The Mol HaHof financing makes that even clearer. After the February and December 2025 amendments, total credit around the asset stands at about NIS 906 million. The office-tower loan stands at NIS 102 million through the end of 2026, the mall loan stands at NIS 622 million and is mostly repaid at the end of 2026, and there is an additional NIS 100 million facility through the end of 2028 that was still unused as of December 31, 2025. Alongside that sits an unlimited personal guarantee by the controlling shareholder for the total cash credit, plus first-rank mortgages and assignments. That is the core of the story: the bank is not just a lender, it controls the hardest collateral layer.
Bottom Line
Series A was the right and necessary step.
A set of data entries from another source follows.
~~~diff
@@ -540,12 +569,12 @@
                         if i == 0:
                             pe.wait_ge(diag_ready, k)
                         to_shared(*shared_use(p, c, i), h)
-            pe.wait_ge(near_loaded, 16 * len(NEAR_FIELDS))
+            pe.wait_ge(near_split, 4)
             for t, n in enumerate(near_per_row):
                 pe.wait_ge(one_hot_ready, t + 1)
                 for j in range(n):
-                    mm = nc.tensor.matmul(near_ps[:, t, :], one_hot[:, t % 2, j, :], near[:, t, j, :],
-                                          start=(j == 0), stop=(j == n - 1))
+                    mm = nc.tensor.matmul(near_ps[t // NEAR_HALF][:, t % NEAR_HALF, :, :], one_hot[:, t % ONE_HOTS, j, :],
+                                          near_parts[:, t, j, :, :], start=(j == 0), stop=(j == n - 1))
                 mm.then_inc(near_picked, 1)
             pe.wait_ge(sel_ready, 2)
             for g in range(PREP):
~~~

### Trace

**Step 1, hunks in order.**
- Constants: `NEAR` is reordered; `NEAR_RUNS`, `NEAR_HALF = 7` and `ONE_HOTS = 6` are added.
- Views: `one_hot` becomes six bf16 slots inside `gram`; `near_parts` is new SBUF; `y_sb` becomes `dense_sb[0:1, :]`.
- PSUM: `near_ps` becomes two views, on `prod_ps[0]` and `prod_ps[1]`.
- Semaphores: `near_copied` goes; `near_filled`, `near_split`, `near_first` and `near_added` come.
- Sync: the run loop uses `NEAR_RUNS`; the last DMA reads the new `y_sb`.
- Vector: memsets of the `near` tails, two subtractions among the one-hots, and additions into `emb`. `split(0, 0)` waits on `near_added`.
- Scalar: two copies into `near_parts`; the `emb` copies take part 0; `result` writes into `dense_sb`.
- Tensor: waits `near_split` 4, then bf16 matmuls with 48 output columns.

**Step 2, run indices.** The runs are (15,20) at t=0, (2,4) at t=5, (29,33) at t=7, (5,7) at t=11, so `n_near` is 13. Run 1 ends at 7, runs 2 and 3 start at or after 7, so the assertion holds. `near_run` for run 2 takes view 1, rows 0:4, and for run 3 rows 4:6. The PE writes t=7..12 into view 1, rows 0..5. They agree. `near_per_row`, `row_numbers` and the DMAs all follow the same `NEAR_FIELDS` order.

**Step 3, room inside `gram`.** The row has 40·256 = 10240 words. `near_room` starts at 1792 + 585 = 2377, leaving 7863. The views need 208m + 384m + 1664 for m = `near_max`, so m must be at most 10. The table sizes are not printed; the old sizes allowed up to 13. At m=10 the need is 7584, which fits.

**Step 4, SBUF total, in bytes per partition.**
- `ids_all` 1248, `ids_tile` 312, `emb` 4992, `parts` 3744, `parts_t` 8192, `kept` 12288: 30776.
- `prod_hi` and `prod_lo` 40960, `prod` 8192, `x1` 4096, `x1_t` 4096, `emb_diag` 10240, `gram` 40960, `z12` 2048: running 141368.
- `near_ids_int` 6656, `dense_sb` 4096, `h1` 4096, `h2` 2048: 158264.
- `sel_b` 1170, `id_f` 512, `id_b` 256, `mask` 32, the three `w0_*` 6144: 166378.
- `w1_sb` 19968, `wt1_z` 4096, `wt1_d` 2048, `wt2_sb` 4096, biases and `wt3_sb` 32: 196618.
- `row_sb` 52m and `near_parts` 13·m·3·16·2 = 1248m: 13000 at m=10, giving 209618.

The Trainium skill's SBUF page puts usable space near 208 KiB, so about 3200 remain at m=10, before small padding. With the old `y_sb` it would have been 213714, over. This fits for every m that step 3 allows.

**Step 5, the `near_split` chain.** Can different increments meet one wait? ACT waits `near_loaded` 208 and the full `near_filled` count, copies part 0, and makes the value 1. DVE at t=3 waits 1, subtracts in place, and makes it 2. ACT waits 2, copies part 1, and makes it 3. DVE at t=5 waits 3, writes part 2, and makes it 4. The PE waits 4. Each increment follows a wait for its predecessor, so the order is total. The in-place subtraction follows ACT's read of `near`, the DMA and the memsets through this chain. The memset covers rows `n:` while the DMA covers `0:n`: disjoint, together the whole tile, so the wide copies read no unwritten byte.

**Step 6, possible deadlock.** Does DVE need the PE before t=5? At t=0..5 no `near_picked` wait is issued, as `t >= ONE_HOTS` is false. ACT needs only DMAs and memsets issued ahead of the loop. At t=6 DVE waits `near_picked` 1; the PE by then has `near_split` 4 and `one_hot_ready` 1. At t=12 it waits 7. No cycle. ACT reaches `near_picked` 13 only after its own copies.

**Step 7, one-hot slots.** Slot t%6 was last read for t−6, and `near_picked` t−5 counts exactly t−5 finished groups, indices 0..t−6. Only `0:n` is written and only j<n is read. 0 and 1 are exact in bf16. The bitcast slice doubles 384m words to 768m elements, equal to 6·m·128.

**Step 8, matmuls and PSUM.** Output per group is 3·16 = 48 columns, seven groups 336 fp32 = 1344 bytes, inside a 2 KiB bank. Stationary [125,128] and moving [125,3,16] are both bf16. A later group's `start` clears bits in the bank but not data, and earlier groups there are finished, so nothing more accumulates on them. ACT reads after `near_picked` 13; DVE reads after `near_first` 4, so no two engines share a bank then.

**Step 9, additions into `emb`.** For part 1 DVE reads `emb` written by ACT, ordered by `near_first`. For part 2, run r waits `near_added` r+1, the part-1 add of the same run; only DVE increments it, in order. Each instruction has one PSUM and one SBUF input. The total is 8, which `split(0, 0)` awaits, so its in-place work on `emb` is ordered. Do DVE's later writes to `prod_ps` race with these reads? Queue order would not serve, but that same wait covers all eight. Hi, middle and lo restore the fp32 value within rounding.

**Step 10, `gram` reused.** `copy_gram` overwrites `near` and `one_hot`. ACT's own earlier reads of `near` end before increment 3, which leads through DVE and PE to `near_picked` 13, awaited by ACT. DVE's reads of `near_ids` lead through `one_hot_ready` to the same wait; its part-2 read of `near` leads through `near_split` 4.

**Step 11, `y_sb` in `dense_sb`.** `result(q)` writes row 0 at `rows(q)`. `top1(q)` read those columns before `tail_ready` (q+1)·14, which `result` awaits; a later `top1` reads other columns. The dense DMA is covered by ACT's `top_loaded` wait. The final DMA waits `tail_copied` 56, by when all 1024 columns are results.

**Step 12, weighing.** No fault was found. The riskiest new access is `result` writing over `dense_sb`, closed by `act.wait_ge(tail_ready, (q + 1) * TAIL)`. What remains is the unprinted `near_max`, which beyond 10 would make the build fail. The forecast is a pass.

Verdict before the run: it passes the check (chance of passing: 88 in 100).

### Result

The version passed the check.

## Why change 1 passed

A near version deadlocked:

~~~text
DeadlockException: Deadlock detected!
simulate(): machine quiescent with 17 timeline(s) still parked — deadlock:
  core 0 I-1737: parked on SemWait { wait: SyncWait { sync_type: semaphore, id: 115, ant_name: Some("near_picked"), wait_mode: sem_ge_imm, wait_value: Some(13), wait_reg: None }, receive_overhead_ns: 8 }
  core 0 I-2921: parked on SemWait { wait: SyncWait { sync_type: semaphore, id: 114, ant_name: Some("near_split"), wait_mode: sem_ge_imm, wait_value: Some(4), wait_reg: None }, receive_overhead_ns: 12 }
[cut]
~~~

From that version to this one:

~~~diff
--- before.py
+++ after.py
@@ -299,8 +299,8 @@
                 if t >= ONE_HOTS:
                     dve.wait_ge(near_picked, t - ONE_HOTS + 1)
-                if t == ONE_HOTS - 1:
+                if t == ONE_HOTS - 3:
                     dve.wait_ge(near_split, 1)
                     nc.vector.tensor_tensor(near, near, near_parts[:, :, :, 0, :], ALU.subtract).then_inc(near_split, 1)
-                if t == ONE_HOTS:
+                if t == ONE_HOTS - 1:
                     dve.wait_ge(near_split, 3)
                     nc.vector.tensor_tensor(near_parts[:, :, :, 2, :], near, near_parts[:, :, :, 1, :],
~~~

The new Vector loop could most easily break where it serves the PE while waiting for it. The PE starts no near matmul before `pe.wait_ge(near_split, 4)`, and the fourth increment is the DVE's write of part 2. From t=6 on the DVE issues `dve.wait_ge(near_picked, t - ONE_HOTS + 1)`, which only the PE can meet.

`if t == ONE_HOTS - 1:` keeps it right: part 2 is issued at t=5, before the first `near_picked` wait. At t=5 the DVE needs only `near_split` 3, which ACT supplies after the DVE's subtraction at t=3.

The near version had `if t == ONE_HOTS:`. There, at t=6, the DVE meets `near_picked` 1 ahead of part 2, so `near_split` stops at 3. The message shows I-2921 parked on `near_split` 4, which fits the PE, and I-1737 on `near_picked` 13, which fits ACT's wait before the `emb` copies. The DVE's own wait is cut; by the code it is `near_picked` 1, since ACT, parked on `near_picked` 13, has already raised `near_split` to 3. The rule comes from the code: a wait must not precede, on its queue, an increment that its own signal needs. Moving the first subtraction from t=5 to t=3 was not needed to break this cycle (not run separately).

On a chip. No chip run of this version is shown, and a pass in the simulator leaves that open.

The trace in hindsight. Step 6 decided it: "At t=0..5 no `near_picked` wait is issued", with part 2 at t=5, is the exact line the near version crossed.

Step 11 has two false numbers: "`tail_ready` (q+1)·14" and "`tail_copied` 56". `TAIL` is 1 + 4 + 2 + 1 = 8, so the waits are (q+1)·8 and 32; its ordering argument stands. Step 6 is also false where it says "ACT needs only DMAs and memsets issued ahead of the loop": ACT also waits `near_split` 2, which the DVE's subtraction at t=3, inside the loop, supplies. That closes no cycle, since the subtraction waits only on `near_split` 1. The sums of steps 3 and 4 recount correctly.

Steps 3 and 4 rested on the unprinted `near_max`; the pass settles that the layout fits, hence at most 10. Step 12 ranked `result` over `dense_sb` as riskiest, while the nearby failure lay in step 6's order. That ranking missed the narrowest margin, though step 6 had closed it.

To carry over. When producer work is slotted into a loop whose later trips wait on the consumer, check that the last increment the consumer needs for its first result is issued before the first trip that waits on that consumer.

Without it, Turgeman would have remained almost entirely inside a banking and non-bank funding system that was too short. But it was a first step, not a finish line.
What actually happened was a broader funding stack, not a cleaner one. A public layer of NIS 123 million was added, but it was added without collateral and without a rating. At the same time, the Hadera land loan was not eliminated, it was recycled into new bank facilities, some of them short, hard, and collateralized. And above all of that, the controlling shareholder's personal guarantees are still alive inside the system.
So the real question for 2026 is not whether Turgeman managed to issue a bond. That question has already been answered positively. The real question is whether the company can turn this first issue into a true maturity extension: less short debt, less reliance on the controller's personal signature, and more funding that rests on asset and cash-flow quality rather than on continuing bridges.